Could any one help me with this? thanks
import json
jsonStr = '{"walk" : true, "bike" : false, "tram" : false}'
inputvar = json.loads(jsonStr)
if inputvar['walk'] == 'True' and inputvar['bike'] == 'False' :
typ_transport='foot'
elif inputvar['walk'] == 'False' and inputvar['bike'] == 'True' :
typ_transport='bicycle'
class transport:
if typ_transport=='foot':
velocity=80
typ='foot'
elif typ_transport=='bicycle':
velocity=330
typ='bicycle'
def __init__(self,typ,velocity):
self.velocity = velocity
self.typ = typ
if inputvar['tram'] == 'False' :
radius= T*transport.velocity
print (radius)
else :
print (typ_transport, 333)
I see some problems in the code, so I'll try to point them out as I go through your questions
i want to use variable typ_transport in further coding not just inside if.(it does not recognize the variable.)
The reason why you can't access the typ_transport variable is that it's created inside the if statement. If you wish to access the variable later in the code, you would have to change the scope of the typ_transport into a global scope.
You can do this in two ways.
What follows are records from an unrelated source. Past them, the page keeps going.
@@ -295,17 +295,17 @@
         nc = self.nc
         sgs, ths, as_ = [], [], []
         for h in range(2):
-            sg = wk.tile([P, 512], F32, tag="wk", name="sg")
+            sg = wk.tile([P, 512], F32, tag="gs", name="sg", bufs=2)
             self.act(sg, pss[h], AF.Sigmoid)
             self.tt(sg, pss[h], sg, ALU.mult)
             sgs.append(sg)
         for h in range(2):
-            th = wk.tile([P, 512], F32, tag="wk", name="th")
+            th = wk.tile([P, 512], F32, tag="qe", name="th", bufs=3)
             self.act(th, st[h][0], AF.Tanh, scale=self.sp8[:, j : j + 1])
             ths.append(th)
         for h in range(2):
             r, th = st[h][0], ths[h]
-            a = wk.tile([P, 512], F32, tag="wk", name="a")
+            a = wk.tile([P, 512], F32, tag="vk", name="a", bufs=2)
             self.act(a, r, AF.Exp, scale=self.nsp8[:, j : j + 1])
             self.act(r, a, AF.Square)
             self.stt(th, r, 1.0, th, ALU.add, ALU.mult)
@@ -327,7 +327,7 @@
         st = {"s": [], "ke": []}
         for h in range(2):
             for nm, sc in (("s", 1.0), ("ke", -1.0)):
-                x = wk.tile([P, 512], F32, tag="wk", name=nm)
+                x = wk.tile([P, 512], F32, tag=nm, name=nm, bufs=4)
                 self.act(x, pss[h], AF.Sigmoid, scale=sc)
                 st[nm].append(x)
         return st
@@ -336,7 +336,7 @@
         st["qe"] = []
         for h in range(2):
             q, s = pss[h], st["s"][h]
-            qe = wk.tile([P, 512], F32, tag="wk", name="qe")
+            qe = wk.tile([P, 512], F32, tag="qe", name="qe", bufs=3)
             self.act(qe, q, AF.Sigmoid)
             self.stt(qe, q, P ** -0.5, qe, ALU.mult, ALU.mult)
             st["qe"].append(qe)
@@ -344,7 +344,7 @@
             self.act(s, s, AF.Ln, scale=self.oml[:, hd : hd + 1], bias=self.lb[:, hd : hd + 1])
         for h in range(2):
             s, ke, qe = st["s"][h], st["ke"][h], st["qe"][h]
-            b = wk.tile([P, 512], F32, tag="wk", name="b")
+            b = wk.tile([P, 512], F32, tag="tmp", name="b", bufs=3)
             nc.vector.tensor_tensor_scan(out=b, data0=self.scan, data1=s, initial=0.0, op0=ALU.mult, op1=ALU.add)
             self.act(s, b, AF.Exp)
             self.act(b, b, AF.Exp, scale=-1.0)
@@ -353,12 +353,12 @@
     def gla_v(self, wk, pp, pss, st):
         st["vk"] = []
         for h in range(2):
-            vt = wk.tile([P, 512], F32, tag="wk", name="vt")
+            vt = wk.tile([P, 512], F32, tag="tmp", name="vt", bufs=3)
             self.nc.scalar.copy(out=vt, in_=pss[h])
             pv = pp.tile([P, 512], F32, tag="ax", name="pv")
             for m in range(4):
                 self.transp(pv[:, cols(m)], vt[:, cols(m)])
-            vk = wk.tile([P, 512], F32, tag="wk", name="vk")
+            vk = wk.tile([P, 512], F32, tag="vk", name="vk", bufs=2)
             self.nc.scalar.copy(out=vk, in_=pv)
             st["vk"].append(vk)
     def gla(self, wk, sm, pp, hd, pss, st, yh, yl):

First is creating a global variable before you start the if statement
typ_transport = ""
if inputvar['walk'] == True and inputvar['bike'] == False:
typ_transport = 'foot'
The second way would be to create a global variable inside the if statement using global keyword. This way is highly discouraged since it is easy to lose the track of variables and their scopes.
the logic seems to be right but when i change the values in jsonStr (e.g. "walk" : true to "walk" : fasle ) the output does not print the right output
Aside from the spelling errors you got there, Python booleans are kept in True, and False (no single quote, first letter capitalized). When you use JSON module, it should parse correctly, but it's always good idea to double check.
Lastly, You are using class but it's not organized. Let's try to make it look little more tidier.
class transport:
def __init__(self,typ_transport): #utilizing global variable we created
if typ_transport == 'foot':
velocity = 80
self.typ_transport = self.typ_transport
self.velocity = velocity
elif typ_transport == 'bicycle':
......
Now to get the velocity when typ_transport = 'foot'
passenger = transport(typ_transport) #creating passenger object
velocity = passenger.velocity
import json
jsonStr = ('[{"walk" : true, "bike" : false, "tram" : false}, '
'{"walk" : false, "bike" : true, "tram" : false}, '
'{"walk" : false, "bike" : false, "tram" : true},'
'{"walk" : false, "bike" : false, "tram" : false}]'
)
inputvar = json.loads(jsonStr)
class Transport:
def __init__(self,typ):
self.typ = typ
self.velocity = None
if typ == 'foot':
self.velocity = 80
elif typ == 'bicycle':
self.velocity = 330
elif typ == 'tram':
self.velocity = 333
for var in inputvar:
typ_transport = None
if var['walk'] is True and var['bike'] is False:
typ_transport = 'foot'
elif var['walk'] is False and var['bike'] is True:
typ_transport = 'bicycle'
elif var['tram'] is True:
typ_transport = 'tram'
transport = Transport(typ_transport)
print(transport.typ, transport.velocity)
This make more sense to me.
Feel free to change it, if I misunderstood your logic.